- **Work to be completed**
Find the lines below that include the word "profiled" and report how many there are, with no other text.

- **Data to use**
↓↓↓

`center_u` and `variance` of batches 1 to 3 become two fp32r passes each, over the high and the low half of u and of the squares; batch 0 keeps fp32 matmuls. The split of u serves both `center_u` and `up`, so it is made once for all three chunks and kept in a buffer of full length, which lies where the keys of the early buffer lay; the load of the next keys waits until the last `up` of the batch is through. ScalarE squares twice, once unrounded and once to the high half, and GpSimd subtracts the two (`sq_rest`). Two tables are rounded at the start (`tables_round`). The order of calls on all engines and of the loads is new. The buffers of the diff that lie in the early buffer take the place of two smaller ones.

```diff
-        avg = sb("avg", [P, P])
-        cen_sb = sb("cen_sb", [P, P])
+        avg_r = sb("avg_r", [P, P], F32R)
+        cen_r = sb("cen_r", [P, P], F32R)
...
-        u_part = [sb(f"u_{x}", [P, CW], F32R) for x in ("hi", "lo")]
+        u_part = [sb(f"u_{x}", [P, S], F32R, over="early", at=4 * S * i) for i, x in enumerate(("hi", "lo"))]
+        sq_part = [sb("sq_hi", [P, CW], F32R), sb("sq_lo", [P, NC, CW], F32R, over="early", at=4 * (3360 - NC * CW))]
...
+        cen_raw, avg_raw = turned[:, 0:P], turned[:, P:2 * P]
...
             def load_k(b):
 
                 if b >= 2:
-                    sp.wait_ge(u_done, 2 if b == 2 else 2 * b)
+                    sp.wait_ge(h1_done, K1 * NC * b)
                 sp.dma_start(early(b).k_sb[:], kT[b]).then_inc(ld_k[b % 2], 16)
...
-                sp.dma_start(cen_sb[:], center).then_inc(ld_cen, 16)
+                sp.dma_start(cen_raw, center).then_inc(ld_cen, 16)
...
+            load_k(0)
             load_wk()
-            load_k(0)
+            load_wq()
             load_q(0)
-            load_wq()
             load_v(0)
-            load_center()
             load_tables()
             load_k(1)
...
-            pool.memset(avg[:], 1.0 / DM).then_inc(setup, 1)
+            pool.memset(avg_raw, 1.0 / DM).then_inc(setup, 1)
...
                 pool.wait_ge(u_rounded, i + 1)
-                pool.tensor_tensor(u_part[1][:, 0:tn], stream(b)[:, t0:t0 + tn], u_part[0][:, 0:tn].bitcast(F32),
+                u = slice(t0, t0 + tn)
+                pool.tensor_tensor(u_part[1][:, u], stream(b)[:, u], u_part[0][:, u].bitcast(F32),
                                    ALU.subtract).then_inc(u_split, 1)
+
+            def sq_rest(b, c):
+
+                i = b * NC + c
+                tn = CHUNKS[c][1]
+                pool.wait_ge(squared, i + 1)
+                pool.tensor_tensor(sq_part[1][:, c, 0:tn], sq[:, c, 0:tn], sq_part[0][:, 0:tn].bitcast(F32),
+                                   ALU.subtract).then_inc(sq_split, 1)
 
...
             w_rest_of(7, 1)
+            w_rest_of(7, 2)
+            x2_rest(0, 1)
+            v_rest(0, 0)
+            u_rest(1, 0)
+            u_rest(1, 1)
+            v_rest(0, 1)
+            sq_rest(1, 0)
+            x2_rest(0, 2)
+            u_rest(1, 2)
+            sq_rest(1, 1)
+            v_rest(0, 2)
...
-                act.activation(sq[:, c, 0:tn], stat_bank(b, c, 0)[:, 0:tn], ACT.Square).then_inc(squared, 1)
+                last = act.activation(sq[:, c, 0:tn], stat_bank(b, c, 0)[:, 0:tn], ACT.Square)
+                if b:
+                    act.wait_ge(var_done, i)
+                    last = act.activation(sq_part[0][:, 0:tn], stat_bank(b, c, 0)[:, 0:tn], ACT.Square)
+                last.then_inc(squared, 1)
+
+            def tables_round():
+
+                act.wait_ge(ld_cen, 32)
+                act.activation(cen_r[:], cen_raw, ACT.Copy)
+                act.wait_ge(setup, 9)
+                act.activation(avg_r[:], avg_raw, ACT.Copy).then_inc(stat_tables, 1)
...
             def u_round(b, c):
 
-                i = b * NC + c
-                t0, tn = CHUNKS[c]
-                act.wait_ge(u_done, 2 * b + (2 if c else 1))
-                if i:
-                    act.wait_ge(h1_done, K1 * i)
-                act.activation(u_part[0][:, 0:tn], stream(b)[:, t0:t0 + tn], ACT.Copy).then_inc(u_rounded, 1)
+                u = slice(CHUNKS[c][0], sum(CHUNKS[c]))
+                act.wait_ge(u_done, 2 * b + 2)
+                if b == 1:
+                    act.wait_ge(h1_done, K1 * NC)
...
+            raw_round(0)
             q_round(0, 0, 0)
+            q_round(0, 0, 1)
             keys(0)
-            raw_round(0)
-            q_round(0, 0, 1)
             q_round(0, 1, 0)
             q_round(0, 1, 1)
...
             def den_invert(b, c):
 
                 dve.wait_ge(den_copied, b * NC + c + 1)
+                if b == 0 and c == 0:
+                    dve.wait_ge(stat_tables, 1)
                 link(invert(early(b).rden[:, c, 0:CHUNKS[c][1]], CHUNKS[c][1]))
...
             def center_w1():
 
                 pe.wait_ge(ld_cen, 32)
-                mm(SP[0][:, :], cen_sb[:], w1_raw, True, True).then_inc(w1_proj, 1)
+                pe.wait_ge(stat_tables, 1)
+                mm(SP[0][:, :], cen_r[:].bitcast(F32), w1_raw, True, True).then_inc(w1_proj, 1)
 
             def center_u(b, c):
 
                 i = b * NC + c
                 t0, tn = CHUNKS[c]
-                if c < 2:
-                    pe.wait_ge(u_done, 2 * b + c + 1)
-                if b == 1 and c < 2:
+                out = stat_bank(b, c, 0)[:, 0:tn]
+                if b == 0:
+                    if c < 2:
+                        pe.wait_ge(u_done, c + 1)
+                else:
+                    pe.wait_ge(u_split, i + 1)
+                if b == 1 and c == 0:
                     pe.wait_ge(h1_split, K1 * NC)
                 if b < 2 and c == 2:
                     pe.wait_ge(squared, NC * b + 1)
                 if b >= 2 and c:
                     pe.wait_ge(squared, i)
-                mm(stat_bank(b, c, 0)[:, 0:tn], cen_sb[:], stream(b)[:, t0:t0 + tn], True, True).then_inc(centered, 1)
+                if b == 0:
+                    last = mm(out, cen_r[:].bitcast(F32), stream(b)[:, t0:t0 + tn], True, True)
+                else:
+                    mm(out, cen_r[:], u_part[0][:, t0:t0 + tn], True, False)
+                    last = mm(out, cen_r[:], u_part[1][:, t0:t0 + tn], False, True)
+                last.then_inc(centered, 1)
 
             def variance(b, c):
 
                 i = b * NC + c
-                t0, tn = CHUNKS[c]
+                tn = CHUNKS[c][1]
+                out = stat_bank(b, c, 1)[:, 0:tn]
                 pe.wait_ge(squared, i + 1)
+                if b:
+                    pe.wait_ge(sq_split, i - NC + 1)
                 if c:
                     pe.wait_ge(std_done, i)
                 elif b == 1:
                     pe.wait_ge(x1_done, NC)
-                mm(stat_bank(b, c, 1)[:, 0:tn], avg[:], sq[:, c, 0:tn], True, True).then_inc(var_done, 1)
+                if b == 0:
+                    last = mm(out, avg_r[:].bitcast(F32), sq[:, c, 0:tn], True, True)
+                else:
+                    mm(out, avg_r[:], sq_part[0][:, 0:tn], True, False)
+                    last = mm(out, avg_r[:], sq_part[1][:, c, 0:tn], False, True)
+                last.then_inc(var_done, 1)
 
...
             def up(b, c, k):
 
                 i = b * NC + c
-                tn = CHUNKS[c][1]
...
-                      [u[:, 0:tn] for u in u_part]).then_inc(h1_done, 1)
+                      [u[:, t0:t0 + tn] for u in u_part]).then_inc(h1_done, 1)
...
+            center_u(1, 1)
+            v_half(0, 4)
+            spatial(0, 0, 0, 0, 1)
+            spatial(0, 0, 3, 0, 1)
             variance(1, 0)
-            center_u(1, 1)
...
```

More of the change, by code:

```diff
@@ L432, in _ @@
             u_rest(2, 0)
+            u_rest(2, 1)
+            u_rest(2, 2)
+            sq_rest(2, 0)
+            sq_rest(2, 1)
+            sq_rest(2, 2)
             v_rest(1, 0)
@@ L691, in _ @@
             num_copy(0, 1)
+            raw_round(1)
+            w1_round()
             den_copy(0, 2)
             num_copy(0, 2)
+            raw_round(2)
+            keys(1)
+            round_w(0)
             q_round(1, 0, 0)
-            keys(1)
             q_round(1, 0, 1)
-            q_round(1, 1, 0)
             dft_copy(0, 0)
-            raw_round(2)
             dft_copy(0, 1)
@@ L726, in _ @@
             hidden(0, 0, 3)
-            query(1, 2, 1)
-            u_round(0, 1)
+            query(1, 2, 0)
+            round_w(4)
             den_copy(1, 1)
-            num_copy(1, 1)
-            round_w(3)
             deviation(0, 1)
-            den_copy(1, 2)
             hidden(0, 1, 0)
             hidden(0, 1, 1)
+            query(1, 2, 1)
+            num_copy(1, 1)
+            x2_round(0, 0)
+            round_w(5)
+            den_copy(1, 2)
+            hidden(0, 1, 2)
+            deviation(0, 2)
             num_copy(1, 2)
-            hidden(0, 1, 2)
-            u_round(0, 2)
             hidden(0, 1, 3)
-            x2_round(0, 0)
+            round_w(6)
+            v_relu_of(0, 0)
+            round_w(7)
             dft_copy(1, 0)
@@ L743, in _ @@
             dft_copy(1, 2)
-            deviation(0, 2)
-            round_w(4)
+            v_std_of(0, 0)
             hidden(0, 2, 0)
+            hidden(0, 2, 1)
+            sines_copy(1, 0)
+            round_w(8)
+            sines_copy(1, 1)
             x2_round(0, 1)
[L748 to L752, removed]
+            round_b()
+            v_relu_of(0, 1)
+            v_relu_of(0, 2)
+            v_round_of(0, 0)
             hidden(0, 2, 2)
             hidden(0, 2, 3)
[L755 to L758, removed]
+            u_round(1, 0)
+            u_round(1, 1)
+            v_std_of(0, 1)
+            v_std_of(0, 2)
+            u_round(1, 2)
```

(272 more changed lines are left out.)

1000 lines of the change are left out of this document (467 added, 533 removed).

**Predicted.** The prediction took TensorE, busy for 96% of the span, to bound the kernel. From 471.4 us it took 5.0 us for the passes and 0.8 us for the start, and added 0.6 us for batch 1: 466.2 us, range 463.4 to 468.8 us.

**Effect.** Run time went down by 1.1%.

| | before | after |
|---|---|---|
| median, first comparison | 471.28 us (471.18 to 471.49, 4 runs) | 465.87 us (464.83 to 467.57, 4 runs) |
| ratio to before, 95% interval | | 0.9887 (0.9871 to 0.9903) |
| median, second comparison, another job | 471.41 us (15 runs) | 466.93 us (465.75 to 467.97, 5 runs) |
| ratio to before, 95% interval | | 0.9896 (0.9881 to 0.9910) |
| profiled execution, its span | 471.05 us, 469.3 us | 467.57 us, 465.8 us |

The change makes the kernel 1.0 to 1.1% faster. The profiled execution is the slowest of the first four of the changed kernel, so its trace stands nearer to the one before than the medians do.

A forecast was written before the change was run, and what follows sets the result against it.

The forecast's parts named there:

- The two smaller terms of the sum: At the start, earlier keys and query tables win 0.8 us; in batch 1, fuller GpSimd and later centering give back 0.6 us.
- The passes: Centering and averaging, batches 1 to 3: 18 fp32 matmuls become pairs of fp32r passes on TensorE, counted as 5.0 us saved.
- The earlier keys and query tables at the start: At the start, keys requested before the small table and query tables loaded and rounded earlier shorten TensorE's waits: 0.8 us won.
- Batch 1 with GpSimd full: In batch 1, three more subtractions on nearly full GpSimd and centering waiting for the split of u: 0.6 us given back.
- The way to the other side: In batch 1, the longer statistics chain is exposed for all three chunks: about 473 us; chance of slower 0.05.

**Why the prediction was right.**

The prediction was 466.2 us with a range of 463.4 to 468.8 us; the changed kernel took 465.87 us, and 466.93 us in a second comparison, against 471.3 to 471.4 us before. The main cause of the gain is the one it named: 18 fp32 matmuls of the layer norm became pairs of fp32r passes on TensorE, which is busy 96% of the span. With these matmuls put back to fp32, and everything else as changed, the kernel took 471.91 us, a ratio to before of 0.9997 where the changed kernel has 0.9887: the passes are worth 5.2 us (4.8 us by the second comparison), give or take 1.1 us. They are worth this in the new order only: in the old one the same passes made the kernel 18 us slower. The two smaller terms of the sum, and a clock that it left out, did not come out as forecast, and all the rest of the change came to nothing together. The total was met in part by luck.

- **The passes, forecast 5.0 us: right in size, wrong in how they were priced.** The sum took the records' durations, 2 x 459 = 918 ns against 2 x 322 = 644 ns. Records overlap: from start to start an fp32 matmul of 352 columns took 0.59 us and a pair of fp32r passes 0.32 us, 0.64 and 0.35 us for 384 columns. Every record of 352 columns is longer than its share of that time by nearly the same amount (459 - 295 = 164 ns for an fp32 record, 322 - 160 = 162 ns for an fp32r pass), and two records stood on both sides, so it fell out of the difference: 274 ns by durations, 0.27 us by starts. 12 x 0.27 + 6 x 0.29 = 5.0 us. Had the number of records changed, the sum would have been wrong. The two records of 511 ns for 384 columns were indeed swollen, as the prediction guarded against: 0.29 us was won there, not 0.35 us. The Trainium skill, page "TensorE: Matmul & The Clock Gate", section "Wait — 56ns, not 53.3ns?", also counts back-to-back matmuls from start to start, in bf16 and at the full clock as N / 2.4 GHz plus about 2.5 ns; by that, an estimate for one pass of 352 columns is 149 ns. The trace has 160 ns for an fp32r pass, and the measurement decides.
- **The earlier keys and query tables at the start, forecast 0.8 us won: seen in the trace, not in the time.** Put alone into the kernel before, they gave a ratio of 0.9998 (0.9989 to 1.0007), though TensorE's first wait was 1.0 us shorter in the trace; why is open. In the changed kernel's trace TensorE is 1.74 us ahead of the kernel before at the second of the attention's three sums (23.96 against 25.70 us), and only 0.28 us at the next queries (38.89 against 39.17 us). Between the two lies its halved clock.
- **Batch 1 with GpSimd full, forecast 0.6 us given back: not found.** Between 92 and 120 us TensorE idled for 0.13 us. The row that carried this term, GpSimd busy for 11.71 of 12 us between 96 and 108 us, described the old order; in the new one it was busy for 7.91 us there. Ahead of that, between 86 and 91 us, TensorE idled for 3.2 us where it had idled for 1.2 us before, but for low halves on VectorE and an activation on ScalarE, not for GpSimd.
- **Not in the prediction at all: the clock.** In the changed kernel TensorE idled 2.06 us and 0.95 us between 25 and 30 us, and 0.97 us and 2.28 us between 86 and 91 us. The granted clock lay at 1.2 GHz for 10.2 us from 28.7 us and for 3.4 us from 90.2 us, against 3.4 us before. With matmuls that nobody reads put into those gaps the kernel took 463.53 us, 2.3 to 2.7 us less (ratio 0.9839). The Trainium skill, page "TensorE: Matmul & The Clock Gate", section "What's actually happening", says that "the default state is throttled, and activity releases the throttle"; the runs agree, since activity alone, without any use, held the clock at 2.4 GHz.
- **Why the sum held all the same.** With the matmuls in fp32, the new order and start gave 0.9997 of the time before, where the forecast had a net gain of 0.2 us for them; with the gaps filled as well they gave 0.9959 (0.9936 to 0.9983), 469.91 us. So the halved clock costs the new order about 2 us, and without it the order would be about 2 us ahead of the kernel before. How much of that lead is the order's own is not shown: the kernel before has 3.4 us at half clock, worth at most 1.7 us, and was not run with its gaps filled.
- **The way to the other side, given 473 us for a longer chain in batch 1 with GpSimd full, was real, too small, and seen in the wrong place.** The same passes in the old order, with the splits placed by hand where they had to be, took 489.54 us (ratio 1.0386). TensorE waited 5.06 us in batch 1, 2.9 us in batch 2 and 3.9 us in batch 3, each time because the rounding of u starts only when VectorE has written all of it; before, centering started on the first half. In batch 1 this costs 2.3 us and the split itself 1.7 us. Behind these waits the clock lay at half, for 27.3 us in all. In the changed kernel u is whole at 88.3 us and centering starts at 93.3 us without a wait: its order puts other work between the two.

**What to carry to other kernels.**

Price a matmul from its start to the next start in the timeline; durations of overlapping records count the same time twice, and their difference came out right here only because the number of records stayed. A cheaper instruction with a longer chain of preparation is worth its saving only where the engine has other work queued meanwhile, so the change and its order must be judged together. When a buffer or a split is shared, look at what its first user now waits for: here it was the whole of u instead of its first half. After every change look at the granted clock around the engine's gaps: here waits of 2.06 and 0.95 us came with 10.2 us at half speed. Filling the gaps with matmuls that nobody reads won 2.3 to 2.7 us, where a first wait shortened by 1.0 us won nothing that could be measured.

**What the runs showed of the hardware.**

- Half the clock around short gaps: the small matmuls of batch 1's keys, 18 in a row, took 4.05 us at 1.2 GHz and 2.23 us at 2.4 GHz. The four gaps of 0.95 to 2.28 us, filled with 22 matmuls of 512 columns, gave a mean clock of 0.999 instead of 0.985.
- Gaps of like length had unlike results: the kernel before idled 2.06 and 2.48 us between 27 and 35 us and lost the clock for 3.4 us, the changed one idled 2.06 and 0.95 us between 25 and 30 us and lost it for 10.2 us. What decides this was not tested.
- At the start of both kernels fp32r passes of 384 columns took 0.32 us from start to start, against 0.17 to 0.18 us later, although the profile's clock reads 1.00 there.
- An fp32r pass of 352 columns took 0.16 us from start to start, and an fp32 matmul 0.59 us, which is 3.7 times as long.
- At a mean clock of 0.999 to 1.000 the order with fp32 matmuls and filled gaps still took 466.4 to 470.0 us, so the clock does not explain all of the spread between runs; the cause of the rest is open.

↑↑↑

- **Solved exercise**
2